Which was a complex thought in and of itself. The last six or seven months, when I’d thought something along those lines, it’d meant old gods and spirit guides and magical things were going on. Right now it meant I’d almost accidentally slept with somebody and had gone out dancing and appeared to have something of a social life. That was all wildly abnormal. Billy’s illness might’ve been mystical in nature, but by God if my mind hadn’t assimilated that as an ordinary thing that happened in the course of Joanne’s life.

I honestly couldn’t decide if that was a good sign or not.
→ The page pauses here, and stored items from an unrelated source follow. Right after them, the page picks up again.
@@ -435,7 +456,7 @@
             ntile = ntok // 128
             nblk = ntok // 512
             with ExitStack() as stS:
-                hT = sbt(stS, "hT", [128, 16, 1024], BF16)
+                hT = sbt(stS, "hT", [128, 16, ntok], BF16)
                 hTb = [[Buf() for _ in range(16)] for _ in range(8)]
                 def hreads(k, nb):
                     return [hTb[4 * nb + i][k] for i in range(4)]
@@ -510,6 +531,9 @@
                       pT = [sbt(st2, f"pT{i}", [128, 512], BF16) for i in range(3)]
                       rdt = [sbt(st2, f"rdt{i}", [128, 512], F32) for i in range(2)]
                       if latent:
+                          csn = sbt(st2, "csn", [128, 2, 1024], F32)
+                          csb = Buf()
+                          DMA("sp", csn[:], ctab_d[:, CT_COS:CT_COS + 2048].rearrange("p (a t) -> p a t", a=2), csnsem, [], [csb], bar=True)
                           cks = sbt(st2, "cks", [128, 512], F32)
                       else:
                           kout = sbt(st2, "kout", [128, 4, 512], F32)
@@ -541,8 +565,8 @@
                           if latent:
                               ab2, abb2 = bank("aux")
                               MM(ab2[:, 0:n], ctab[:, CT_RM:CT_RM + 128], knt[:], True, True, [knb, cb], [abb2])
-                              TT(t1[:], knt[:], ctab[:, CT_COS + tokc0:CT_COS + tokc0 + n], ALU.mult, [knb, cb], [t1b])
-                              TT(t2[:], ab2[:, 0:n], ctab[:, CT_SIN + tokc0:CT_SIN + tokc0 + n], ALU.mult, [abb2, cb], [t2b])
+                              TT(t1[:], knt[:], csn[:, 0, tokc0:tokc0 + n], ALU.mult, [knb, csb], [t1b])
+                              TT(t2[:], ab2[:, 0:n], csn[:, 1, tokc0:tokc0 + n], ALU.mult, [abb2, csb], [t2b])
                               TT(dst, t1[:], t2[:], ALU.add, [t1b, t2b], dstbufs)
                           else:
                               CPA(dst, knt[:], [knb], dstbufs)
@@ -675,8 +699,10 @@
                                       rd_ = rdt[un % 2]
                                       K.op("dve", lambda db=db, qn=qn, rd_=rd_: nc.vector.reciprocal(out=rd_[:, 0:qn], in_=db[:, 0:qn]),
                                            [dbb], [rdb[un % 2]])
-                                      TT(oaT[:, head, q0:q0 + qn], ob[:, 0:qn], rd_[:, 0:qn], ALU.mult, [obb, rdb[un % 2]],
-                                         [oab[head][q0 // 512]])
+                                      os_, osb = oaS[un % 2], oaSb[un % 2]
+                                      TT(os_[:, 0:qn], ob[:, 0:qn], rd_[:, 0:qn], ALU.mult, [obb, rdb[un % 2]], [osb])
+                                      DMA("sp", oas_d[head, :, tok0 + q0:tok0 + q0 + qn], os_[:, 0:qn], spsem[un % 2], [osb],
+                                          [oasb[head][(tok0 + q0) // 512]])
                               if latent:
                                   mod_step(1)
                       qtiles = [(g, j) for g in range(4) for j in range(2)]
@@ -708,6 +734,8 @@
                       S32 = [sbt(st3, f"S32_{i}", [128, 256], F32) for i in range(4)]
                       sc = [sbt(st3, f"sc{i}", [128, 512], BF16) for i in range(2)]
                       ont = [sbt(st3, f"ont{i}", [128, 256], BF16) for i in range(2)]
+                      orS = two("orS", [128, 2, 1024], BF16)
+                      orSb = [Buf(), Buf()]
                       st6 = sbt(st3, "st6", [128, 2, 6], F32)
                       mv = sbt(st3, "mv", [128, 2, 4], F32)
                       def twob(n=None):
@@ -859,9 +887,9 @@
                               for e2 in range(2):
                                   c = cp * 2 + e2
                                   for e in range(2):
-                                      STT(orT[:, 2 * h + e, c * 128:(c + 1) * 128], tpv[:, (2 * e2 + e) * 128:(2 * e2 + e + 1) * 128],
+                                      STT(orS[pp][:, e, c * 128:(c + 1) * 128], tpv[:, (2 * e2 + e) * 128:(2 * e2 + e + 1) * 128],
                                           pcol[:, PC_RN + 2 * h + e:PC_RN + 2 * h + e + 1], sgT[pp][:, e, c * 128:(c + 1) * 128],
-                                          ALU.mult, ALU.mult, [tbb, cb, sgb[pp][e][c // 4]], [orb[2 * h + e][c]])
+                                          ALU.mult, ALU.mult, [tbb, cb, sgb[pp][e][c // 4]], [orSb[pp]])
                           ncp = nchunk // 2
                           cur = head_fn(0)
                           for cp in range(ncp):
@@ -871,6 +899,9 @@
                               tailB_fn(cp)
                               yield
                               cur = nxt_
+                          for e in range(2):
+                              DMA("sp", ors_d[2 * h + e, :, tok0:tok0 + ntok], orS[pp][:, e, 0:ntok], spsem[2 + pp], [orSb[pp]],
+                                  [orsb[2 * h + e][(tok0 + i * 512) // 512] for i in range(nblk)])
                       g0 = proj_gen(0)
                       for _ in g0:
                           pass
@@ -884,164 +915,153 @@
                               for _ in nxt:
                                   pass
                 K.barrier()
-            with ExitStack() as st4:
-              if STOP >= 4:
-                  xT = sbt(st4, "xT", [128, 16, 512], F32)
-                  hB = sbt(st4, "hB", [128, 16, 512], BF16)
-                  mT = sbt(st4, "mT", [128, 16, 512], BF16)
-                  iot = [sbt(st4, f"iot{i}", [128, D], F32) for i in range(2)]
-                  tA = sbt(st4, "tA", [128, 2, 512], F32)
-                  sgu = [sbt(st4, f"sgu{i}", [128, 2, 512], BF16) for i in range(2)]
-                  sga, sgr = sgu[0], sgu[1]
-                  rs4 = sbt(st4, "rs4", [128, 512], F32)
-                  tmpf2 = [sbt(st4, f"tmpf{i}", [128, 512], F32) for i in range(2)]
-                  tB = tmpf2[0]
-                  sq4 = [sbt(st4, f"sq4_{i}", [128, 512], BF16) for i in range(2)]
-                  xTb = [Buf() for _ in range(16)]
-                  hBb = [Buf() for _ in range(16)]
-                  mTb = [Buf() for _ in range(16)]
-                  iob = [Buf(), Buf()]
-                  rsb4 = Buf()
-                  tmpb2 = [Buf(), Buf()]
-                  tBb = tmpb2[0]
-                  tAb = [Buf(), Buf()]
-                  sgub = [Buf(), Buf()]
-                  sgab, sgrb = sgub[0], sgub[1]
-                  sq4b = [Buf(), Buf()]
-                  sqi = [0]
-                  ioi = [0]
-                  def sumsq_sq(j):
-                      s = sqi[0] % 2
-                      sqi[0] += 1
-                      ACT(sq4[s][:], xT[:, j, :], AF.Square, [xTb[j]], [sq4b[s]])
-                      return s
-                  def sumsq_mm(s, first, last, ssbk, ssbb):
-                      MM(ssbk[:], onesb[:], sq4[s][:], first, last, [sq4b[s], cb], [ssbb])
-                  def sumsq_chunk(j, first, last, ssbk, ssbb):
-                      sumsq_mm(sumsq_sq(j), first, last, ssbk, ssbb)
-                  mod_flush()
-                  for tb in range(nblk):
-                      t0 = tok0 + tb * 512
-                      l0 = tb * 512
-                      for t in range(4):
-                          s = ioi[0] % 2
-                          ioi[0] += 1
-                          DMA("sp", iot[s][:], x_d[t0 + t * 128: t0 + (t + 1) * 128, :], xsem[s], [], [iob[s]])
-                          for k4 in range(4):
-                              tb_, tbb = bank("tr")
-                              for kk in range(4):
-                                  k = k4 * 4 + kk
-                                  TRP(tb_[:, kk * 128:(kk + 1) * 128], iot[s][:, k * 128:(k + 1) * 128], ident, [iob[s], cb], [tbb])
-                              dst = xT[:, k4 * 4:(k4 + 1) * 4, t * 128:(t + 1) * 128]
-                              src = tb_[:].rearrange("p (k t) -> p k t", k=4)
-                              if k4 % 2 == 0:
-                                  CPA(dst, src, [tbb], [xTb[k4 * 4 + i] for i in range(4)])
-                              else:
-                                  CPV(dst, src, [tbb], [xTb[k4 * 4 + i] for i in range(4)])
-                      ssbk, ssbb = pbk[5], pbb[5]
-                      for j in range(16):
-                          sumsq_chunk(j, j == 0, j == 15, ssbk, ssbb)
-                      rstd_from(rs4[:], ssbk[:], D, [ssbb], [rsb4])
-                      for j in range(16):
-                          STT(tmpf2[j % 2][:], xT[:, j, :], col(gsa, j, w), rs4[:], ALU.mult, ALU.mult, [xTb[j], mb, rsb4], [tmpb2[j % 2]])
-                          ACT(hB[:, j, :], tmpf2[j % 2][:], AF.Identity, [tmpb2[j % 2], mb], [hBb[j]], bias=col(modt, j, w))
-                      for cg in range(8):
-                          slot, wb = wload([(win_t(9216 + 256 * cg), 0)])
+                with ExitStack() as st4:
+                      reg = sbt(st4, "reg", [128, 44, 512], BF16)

Somewhere right around the edge of sleep I could feel an idea of what I should be doing next starting to form. I was afraid to look too closely at it, for fear of sending it scurrying away. A few hours’ sleep before work might shake it loose, and in the morning I’d have to tell Phoebe I owed her one. Who could’ve known that a little R & R was good for the soul? I rolled over, chortling sleepily at myself, and dragged a pillow across the bed to moosh my face into it. It smelled faintly of Mark’s after-shave, which made my stomach tighten up, but the vast sleepies had a head start on berating myself with a what were you thinking lecture.